## [What you need to do]
Using the listing below, print exactly everything from the line with "12. Weighing. The" down to the line with "Current Instruction I-3052", both included, and nothing more.

■ ■ ■ ■ ■

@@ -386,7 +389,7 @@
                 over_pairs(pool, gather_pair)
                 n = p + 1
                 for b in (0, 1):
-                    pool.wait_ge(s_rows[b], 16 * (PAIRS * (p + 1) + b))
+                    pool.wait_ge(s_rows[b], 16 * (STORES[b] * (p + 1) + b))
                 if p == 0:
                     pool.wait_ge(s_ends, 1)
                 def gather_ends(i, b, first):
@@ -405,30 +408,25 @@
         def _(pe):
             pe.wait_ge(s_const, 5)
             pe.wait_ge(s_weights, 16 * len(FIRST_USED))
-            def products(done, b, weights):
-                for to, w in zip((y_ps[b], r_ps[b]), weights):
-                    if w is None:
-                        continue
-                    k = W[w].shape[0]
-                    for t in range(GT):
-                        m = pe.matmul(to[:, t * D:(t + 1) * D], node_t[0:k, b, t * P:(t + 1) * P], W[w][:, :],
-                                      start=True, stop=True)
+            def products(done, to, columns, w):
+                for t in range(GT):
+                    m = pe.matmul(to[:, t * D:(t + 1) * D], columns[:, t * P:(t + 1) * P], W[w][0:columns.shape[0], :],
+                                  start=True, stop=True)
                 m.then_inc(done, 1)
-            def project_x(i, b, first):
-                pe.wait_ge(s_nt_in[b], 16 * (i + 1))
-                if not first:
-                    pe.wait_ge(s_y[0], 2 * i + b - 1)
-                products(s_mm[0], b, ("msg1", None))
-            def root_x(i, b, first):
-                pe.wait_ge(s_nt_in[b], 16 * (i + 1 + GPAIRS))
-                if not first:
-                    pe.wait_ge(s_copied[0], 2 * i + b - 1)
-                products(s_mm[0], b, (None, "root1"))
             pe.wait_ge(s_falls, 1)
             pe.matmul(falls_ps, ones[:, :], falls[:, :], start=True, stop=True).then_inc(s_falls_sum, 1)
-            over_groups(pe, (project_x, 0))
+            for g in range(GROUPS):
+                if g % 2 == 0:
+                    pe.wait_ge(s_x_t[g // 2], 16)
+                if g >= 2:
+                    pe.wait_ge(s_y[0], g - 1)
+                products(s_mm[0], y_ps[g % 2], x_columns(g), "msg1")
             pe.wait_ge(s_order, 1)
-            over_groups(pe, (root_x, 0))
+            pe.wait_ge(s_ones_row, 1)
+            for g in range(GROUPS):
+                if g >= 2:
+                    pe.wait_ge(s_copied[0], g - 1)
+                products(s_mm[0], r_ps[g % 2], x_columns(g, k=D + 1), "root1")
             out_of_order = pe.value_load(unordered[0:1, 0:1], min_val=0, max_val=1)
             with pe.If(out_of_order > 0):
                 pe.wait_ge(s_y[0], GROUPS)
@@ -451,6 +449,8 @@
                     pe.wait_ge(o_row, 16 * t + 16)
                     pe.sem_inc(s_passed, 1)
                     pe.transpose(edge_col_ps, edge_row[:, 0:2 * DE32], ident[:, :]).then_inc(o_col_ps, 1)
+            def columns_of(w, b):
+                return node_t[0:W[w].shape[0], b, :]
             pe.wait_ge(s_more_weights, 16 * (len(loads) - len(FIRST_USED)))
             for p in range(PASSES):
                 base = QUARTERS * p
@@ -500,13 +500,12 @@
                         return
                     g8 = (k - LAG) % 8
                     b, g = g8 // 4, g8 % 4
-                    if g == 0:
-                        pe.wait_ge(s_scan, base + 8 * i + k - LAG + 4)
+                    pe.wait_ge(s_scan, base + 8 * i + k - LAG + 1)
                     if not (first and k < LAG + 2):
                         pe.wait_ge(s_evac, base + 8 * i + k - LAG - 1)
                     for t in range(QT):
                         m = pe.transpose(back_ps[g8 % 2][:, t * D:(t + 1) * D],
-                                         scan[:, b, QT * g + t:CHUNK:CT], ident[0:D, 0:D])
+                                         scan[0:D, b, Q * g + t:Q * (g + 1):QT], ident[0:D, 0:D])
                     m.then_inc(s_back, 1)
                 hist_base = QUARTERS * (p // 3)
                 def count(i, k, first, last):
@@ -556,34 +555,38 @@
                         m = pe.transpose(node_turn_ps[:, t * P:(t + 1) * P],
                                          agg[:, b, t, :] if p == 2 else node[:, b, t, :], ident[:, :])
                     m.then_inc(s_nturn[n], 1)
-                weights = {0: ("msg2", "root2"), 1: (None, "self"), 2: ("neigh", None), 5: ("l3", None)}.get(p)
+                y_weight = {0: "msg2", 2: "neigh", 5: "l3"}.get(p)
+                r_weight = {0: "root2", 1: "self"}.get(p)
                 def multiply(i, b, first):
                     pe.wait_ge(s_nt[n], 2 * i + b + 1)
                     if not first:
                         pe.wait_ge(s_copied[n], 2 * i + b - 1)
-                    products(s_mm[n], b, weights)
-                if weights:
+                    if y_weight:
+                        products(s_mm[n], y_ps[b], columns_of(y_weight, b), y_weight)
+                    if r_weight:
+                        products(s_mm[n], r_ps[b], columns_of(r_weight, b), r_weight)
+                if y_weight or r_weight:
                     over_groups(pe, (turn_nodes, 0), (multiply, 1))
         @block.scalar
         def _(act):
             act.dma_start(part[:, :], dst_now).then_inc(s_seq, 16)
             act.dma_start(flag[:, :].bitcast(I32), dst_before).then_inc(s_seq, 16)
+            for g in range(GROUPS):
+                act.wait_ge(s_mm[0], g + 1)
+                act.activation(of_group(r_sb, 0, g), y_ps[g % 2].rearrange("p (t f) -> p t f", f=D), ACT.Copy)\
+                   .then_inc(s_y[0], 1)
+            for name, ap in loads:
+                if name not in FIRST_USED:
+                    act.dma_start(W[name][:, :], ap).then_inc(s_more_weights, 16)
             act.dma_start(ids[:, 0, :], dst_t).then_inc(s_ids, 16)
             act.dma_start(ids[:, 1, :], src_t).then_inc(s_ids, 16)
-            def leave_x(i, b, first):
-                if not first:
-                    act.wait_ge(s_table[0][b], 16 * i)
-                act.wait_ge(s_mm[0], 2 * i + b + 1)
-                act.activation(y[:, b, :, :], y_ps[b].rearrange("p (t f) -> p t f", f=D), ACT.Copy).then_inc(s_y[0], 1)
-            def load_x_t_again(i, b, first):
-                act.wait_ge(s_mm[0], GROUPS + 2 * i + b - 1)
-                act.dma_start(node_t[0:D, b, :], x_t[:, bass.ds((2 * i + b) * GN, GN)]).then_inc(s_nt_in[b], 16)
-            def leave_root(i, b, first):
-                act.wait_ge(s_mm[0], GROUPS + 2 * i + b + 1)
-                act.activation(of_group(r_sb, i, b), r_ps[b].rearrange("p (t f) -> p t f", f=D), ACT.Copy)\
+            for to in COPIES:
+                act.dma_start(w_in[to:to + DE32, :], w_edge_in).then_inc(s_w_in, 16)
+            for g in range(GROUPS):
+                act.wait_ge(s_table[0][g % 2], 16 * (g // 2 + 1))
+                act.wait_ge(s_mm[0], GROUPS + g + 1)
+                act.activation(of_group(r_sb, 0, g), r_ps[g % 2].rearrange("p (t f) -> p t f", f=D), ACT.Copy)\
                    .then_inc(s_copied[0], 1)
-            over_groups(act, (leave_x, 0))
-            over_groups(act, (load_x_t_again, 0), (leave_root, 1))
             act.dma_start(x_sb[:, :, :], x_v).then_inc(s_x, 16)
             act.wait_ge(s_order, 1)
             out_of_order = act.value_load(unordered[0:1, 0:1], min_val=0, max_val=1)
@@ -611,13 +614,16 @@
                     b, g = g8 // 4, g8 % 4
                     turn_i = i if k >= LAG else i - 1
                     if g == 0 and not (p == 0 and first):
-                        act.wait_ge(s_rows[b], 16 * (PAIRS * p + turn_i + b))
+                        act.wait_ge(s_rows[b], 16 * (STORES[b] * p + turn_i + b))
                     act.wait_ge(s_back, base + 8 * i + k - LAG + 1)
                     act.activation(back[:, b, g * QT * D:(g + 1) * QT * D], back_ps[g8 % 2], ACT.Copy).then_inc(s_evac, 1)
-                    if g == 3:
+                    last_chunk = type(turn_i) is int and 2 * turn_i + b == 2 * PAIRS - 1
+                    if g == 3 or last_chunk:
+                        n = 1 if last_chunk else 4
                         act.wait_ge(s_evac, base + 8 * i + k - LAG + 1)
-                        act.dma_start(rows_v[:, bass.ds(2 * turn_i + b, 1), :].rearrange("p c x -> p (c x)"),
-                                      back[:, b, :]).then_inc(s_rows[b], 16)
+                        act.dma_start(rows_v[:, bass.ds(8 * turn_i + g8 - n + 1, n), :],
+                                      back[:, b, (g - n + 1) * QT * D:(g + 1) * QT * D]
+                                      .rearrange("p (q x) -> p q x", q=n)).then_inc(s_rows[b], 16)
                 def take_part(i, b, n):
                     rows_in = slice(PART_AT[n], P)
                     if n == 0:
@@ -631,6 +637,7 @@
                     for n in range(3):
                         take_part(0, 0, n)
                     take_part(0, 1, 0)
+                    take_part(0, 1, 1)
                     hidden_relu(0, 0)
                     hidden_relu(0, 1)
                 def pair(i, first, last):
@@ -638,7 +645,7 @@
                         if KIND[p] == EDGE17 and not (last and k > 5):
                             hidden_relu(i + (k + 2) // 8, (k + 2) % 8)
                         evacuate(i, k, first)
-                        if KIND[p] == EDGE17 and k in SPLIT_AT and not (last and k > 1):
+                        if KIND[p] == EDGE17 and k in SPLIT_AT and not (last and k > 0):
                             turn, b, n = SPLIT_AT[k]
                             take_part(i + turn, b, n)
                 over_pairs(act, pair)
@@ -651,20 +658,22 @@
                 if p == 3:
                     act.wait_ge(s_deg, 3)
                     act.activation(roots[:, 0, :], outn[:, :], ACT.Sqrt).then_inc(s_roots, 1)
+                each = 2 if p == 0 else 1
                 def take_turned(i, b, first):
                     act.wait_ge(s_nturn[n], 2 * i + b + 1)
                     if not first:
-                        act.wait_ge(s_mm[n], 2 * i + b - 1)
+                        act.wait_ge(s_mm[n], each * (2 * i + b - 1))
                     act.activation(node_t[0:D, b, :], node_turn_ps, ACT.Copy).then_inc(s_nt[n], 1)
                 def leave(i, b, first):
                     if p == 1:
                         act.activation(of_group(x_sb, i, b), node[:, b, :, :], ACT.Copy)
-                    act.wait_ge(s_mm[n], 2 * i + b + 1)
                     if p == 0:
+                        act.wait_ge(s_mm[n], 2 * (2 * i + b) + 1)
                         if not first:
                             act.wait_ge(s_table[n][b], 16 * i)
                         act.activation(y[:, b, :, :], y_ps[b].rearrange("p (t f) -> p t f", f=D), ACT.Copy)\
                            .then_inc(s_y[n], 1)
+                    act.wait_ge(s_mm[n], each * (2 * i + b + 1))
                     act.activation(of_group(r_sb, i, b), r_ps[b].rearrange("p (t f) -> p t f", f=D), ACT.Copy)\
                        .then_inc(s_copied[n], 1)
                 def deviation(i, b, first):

■ ■ ■ ■ ■

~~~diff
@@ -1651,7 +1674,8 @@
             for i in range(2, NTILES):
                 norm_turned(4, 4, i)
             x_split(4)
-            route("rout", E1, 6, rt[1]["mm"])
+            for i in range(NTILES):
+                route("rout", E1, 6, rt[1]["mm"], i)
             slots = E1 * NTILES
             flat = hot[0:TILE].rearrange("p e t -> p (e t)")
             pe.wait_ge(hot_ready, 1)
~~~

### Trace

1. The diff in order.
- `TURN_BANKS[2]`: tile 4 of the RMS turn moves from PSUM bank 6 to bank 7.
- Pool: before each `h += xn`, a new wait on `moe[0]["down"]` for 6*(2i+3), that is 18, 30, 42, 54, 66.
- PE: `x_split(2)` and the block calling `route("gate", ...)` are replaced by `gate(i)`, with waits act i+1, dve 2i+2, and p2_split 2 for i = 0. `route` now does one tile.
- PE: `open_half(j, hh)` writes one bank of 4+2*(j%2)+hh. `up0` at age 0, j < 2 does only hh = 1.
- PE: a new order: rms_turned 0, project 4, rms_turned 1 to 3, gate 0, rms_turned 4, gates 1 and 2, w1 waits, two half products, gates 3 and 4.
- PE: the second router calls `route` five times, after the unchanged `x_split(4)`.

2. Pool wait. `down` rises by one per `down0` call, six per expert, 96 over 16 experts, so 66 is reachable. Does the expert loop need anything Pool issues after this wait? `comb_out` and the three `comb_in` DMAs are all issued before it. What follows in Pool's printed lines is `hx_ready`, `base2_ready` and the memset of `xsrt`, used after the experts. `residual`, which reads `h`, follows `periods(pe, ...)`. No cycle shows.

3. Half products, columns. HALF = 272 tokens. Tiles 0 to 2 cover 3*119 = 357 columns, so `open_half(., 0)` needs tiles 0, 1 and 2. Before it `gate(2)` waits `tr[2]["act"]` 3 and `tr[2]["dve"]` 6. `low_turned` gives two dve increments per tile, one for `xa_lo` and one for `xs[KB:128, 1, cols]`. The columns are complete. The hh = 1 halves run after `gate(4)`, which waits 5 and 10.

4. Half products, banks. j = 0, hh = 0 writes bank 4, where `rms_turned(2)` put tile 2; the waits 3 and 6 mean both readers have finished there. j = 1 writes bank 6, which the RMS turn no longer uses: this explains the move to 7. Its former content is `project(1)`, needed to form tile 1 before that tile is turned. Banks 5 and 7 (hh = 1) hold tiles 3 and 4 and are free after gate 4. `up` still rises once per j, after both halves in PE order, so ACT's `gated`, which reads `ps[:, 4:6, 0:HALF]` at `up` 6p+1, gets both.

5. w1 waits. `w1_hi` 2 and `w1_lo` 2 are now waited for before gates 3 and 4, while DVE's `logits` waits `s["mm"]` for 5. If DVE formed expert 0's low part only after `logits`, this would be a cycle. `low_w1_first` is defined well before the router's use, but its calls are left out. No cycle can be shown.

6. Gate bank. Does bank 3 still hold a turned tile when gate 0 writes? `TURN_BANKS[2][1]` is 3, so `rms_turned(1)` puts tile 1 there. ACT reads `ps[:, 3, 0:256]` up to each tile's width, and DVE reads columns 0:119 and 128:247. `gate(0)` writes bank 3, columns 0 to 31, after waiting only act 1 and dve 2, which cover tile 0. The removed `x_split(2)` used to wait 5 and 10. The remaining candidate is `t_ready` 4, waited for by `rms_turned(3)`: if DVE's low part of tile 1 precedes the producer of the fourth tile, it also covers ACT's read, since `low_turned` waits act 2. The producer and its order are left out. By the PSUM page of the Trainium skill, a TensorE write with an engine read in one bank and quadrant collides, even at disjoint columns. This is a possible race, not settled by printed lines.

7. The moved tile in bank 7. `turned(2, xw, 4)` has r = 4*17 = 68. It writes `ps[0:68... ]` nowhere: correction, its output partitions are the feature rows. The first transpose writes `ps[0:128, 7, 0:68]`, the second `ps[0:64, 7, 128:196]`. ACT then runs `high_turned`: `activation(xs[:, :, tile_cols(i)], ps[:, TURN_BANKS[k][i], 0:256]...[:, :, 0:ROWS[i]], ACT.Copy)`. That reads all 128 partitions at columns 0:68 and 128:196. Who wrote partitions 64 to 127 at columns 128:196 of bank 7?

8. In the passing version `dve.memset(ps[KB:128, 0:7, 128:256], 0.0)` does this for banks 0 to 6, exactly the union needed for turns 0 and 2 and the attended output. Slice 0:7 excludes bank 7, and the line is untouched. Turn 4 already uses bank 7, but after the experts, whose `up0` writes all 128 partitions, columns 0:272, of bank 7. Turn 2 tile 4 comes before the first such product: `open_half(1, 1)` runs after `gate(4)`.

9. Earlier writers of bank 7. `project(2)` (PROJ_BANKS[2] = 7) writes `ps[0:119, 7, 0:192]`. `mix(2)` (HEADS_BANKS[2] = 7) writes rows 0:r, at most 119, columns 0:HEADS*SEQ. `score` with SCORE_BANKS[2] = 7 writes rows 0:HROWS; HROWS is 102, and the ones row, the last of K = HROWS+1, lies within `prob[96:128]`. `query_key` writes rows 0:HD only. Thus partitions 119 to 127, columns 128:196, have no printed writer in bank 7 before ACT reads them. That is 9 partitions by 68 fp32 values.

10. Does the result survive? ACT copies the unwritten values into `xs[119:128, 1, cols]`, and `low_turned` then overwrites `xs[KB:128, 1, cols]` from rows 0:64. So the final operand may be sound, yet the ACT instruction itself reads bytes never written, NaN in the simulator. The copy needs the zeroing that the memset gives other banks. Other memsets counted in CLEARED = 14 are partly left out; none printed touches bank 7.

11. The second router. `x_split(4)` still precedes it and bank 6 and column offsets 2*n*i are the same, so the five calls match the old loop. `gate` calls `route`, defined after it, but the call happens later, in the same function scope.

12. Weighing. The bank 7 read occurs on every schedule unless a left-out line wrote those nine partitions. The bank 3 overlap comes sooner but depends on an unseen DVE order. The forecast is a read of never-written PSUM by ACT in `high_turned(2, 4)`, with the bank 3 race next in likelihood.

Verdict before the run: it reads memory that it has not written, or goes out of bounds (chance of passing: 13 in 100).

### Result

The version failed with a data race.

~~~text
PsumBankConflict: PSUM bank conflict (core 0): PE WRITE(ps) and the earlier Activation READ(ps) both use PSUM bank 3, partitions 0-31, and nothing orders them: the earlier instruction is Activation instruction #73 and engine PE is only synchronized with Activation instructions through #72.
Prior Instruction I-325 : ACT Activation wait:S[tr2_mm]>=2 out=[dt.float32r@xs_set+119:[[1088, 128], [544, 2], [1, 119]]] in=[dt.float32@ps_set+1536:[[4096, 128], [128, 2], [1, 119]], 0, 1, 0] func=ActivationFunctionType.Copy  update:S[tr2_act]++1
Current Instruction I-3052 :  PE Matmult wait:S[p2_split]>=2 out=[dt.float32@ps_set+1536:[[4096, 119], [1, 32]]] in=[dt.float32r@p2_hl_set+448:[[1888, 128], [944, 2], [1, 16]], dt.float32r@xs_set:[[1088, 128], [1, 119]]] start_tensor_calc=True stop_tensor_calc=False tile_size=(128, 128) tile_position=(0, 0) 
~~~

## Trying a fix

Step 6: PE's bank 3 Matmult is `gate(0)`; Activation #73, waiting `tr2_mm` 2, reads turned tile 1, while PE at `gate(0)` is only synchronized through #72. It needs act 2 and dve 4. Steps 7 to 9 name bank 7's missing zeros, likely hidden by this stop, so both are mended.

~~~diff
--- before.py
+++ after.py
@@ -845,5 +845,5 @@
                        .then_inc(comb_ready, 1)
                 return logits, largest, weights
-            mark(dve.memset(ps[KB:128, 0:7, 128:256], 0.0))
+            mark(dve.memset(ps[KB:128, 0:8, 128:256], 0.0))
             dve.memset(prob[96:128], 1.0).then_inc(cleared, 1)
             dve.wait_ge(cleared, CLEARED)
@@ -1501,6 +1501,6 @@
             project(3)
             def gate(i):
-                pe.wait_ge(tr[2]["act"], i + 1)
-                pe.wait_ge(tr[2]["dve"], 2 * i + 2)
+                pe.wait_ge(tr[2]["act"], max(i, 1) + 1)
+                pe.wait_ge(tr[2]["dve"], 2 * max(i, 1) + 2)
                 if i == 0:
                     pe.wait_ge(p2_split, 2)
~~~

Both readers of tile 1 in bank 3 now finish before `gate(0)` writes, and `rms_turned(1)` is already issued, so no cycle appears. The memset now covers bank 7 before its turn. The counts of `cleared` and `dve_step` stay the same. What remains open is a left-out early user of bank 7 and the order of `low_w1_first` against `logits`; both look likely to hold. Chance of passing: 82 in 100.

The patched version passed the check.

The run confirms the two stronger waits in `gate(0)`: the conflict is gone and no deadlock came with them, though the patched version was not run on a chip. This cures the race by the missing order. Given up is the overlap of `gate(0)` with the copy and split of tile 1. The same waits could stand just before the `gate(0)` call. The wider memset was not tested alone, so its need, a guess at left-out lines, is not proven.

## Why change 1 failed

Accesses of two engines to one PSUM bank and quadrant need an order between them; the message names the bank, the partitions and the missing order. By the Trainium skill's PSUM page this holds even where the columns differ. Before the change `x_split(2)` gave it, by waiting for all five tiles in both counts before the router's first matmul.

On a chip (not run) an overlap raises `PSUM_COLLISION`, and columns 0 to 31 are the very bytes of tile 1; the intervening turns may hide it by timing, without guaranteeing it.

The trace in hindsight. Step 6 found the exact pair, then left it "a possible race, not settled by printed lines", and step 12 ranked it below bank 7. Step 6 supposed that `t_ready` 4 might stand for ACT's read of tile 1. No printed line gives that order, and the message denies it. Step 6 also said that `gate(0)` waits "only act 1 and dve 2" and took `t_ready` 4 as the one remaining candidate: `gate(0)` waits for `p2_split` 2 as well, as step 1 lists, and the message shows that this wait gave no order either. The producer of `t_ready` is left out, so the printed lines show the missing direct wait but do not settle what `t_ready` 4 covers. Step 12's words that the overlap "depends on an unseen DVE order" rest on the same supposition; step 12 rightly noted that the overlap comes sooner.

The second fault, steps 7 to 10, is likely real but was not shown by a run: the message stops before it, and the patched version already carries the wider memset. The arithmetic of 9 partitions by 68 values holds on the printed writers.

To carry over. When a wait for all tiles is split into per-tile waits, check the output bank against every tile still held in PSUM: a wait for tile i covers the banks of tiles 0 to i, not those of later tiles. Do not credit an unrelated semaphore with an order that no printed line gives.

■ ■ ■ ■ ■

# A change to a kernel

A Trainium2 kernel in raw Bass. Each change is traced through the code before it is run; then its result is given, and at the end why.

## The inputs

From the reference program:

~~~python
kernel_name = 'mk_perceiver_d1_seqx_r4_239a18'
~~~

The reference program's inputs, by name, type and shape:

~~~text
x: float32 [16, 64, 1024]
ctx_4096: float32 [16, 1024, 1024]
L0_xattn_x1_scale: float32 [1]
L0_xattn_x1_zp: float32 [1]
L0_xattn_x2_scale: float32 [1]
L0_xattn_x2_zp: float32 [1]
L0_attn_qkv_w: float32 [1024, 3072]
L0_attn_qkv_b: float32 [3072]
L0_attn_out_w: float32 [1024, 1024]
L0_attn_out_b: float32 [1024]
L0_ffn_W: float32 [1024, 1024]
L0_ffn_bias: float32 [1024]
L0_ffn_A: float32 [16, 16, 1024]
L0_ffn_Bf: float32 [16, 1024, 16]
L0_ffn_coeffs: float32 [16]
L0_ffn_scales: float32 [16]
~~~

■ ■ ■ ■ ■

## [Finished exercise]
12. Weighing. The bank 7 read occurs on every schedule unless a left-out line wrote those nine partitions. The bank 3 overlap comes sooner but depends on an unseen DVE order. The forecast is a read of never-written PSUM by ACT in `high_turned(2, 4)`, with the bank 3 race next in likelihood.

Verdict before the run: it reads memory that it has not written, or goes out of bounds (chance of passing: 13 in 100).

### Result

The version failed with a data race.

~~~text
PsumBankConflict: PSUM bank conflict (core 0): PE WRITE(ps) and the earlier Activation READ(ps) both use PSUM bank 3, partitions 0-31, and nothing orders them: the earlier instruction is Activation instruction #73 and engine PE is only synchronized with Activation instructions through #72.
Prior Instruction I-325 : ACT Activation wait:S[tr2_mm]>=2 out=[dt.float32r@xs_set+119:[[1088, 128], [544, 2], [1, 119]]] in=[dt.float32@ps_set+1536:[[4096, 128], [128, 2], [1, 119]], 0, 1, 0] func=ActivationFunctionType.Copy  update:S[tr2_act]++1
Current Instruction I-3052 :  PE Matmult wait:S[p2_split]>=2 out=[dt.float32@ps_set+1536:[[4096, 119], [1, 32]]] in=[dt.float32r@p2_hl_set+448:[[1888, 128], [944, 2], [1, 16]], dt.float32r@xs_set:[[1088, 128], [1, 119]]] start_tensor_calc=True stop_tensor_calc=False tile_size=(128, 128) tile_position=(0, 0) 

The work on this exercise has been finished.